Dish washing is usually done using an implement for the washer to wield, unless done using an automated dishwasher. Commonly used implements include cloths, sponges, brushes or even steel wool. As fingernails are often more effective than soft implements like cloths at dislodging hard particles, washing simply with the hands is also done and can be effective as well. Dishwashing detergent is also generally used, but bar soap can be used acceptably, as well. Rubber gloves are often worn when washing dishes by people who are sensitive to hot water or dish-washing liquids, those who do not want to touch the old food particles, or those who do not wish to get as wet. According to dermatologists, the use of protective gloves is highly recommended whenever working with water and cleaning products, since some chemicals may damage the skin, or allergies may develop in some individuals. Many people also wear aprons.
There is also variation in the temperature and state of water. Some people prefer cold water or hot water, and some people prefer running water or standing water.
Where dishes are to be shared among many, such as in restaurants, sanitization is necessary and desirable in order to prevent spread of microorganisms. Most restaurants have three-compartment sinks (depending on country or state regulations) and use the three-sink system (washing, rinsing and sanitizing of dirty dishes) with the first compartment containing a combination of warm water and soap or detergent. Water within the first compartment often needs to be between 95 and 120 degrees Fahrenheit (35 and 49 °C) (according to applicable health codes).
Most institutions have a dish-washing machine which sanitizes dishes by a final rinse in either very hot water or a chemical sanitizing solution such as dilute bleach solution (50-100 parts per million chlorine; about 2 ml of 5% bleach per litre of water, approximately one capful of bleach per gallon water). Dishes are placed on large trays and fed onto rollers through the machine. Dishwashers typically exceed 145 °F (63 °C) and kill all germs, while hand-washing reaches temperatures of at most 104 °F (40 °C).
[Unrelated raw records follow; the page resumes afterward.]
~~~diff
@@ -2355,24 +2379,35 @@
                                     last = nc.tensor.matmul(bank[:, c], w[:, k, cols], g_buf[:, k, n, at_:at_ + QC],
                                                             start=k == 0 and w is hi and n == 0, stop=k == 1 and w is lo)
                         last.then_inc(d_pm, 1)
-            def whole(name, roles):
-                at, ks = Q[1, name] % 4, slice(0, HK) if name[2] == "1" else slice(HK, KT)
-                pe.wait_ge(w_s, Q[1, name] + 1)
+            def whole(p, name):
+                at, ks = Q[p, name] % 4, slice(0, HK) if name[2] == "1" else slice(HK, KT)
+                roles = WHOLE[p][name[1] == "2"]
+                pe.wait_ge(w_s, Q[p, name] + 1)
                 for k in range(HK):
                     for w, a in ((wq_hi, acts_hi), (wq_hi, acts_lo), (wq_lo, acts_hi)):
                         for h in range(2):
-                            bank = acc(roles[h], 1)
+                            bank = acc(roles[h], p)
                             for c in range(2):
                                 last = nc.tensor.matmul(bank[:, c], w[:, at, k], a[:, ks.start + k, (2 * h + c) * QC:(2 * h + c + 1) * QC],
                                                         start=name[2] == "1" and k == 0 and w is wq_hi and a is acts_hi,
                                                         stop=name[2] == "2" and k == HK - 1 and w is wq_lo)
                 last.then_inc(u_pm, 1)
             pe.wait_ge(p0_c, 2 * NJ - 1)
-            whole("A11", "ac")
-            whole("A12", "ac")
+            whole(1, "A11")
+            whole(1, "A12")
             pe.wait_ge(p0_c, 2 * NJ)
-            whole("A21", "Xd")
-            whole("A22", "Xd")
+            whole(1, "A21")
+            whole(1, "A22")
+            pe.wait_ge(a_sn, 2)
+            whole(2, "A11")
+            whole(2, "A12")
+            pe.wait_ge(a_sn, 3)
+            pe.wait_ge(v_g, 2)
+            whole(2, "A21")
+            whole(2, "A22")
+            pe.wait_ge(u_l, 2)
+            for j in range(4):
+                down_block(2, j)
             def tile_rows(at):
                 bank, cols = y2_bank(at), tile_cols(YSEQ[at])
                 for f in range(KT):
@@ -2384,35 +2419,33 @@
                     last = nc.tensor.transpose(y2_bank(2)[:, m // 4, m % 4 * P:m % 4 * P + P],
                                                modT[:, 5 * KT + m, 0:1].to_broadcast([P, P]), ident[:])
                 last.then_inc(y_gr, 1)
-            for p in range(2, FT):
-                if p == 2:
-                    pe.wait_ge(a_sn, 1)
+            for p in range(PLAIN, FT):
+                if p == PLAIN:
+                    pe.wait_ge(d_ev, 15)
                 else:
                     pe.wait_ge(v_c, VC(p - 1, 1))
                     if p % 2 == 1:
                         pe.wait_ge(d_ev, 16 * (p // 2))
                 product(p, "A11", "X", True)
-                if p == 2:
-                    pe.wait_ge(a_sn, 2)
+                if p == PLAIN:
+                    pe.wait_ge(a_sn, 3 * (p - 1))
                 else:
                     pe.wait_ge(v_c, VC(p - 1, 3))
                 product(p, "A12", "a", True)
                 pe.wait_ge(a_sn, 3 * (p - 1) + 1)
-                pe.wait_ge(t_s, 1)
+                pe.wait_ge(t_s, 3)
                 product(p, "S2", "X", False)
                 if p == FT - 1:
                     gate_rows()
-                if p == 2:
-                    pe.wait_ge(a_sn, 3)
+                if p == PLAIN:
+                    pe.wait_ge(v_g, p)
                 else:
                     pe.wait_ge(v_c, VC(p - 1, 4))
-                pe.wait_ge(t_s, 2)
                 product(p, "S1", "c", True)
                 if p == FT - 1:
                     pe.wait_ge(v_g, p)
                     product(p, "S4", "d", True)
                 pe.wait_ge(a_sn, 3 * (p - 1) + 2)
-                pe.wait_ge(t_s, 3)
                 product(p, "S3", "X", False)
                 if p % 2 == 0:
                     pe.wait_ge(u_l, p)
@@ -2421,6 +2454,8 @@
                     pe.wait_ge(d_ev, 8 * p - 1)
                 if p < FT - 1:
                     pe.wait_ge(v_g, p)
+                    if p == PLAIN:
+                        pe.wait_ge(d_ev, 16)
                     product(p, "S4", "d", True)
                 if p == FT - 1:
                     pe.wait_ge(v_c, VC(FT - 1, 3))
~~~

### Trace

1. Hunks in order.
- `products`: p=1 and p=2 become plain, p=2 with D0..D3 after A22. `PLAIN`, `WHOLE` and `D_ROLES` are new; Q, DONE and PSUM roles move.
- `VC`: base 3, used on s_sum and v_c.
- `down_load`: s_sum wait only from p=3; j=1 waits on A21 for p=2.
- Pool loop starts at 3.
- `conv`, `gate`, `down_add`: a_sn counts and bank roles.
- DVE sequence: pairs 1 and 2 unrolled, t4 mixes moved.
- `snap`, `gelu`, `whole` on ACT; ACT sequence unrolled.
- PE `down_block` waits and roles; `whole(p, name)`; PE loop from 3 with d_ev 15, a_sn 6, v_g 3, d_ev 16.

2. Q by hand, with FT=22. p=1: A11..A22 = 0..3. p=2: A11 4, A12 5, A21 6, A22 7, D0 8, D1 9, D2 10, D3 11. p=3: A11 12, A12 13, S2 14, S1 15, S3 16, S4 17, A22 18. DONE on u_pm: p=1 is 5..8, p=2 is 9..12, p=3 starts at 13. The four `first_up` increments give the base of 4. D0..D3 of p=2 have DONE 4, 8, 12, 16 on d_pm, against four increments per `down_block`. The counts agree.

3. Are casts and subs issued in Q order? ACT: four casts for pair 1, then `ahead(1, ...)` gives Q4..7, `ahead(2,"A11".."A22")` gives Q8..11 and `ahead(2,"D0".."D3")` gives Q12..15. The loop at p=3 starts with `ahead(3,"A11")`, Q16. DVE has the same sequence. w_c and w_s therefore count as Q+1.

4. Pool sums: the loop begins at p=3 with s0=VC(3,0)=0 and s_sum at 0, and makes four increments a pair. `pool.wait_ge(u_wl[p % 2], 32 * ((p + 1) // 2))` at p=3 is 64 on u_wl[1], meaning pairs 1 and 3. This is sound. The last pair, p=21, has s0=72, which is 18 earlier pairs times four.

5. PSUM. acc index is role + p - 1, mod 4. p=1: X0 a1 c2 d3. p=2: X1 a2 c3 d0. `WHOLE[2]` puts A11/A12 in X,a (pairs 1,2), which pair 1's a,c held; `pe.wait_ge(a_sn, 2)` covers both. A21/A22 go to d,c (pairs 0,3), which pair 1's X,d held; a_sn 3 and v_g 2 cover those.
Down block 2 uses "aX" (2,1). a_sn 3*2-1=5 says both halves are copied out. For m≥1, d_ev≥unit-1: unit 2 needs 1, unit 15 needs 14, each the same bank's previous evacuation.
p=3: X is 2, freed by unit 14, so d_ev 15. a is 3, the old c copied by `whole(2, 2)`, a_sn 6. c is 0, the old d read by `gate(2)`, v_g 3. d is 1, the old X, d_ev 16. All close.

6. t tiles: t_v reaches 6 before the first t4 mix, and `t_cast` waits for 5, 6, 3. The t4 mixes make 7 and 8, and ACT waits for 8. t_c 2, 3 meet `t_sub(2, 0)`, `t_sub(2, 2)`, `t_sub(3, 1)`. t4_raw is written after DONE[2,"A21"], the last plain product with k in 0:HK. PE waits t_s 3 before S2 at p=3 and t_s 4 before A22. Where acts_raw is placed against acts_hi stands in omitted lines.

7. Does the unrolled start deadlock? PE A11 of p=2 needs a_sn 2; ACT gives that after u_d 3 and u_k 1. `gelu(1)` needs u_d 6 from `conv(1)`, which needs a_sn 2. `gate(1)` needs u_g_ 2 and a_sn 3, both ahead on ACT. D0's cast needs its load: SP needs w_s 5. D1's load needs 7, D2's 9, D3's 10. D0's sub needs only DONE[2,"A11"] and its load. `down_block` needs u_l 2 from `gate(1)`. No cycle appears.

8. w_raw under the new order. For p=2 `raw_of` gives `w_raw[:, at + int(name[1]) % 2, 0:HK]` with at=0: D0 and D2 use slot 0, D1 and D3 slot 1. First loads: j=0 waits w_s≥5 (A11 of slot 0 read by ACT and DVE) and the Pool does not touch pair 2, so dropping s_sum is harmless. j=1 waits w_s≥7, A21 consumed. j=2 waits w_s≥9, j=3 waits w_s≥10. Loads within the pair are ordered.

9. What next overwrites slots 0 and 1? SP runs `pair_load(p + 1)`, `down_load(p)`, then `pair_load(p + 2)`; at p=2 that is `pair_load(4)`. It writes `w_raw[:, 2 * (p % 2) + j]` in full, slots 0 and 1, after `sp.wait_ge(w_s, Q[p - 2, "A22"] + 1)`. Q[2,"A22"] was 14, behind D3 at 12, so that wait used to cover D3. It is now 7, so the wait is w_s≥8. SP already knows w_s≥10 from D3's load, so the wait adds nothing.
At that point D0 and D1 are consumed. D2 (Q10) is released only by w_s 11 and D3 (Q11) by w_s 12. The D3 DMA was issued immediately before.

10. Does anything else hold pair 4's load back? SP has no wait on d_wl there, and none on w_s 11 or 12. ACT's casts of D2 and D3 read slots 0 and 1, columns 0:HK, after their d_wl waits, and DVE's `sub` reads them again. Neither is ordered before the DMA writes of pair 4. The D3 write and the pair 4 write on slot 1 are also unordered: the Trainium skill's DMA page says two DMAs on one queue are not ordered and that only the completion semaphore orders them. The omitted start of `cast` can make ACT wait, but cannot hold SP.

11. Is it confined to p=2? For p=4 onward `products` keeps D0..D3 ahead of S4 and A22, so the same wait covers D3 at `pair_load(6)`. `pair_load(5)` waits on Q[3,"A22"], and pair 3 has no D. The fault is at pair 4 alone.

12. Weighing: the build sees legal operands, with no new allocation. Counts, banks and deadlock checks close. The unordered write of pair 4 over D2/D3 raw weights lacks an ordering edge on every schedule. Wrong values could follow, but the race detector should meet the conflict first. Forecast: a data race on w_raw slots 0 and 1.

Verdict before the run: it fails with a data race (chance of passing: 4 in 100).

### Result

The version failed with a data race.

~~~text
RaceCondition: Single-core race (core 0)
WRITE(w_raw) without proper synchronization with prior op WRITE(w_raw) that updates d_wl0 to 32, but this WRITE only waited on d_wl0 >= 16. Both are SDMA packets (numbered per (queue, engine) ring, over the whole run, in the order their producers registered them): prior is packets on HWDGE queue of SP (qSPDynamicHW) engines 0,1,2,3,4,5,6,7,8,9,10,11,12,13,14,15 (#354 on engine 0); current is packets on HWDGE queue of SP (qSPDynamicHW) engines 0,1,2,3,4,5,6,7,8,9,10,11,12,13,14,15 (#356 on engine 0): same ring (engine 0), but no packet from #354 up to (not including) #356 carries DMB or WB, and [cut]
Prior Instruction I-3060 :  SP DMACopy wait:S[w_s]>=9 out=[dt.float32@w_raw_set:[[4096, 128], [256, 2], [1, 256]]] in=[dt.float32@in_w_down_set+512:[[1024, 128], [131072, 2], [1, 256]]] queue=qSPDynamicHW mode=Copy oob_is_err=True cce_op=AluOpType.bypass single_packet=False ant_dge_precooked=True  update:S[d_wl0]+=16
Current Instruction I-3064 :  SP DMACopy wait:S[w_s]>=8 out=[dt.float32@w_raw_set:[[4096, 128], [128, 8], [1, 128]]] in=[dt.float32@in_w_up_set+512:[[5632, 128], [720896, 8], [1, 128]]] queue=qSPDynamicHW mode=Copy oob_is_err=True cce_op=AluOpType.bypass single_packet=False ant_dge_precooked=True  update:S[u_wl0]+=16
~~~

While not environmentally friendly, the use of bleach is critical to sanitation when large groups are involved: it evaporates completely, it is cheap, and it kills most germs. Cabinets, refrigerators, countertops, and anything else touched by people in a large group setting should be periodically wiped or sprayed with a dilute bleach solution after being washed with soapy water and rinsed in clean water.
However, bleach is less effective in the presence of organic debris, so a small amount of food residue can be enough to permit survival of, e.g., Salmonella bacteria. Scrubbing followed by soaking in bleach is effective at reducing Salmonella contamination, but even this method does not eliminate Salmonella bacteria.
In hand-washing, plastic brushes with nylon bristles are preferred to washcloths or sponges, which can spread microorganisms. Use of soap or sanitizer is mandatory in washing by hand in public food facilities.
Traditional dishwashing practice
Traditionally, dishwashing is done by scrubbing the utensils with wet fabric dipped in scrub ash to scrub away the dirt. The utensils are then rinsed in clean water and hung to drip dry. Scrub ash (kharani) is specially made by burning wood for dishwashing. This is a common practice in villages of Asian developing countries like Nepal, Indonesia, and India.
A dishwasher is a machine for cleaning dishware and cutlery automatically. Unlike manual dishwashing, which relies largely on physical scrubbing to remove soiling, the mechanical dishwasher cleans by spraying hot water, typically between 45 and 75 °C (110 and 170 °F), at the dishes, with lower temperatures used for delicate items.
A mix of water and dishwasher detergent is pumped to one or more rotating spray arms, blasting the dishes with the cleaning mixture. The mixture is recirculated to save water and energy. Often there is a pre-rinse, which may or may not include detergent, and the water is then drained. This is followed by the main wash with fresh water and detergent. Once the wash is finished, the water is drained, more hot water enters the tub by means of an electro-mechanical solenoid valve, and the rinse cycle(s) begin. After rinsing finishes the water is drained again, the dishes are dried using one of several drying methods. Typically a rinse-aid, a chemical to reduce surface tension of the water, is used to reduce water spots from hard water or other reasons.
In addition to domestic units, industrial dishwashers are available for use in commercial establishments such as hotels and restaurants, where many dishes must be cleaned. Washing is conducted with temperatures of 65–71 °C (149–160 °F) and sanitation is achieved by either the use of a booster heater that will provide an 82 °C (180 °F) "final rinse" temperature or through the use of a chemical sanitizer.
In popular culture
- Dishwasher Pete, or Pete Jordan, is a fanzine author whose goal was to wash dishes in every state in the United States.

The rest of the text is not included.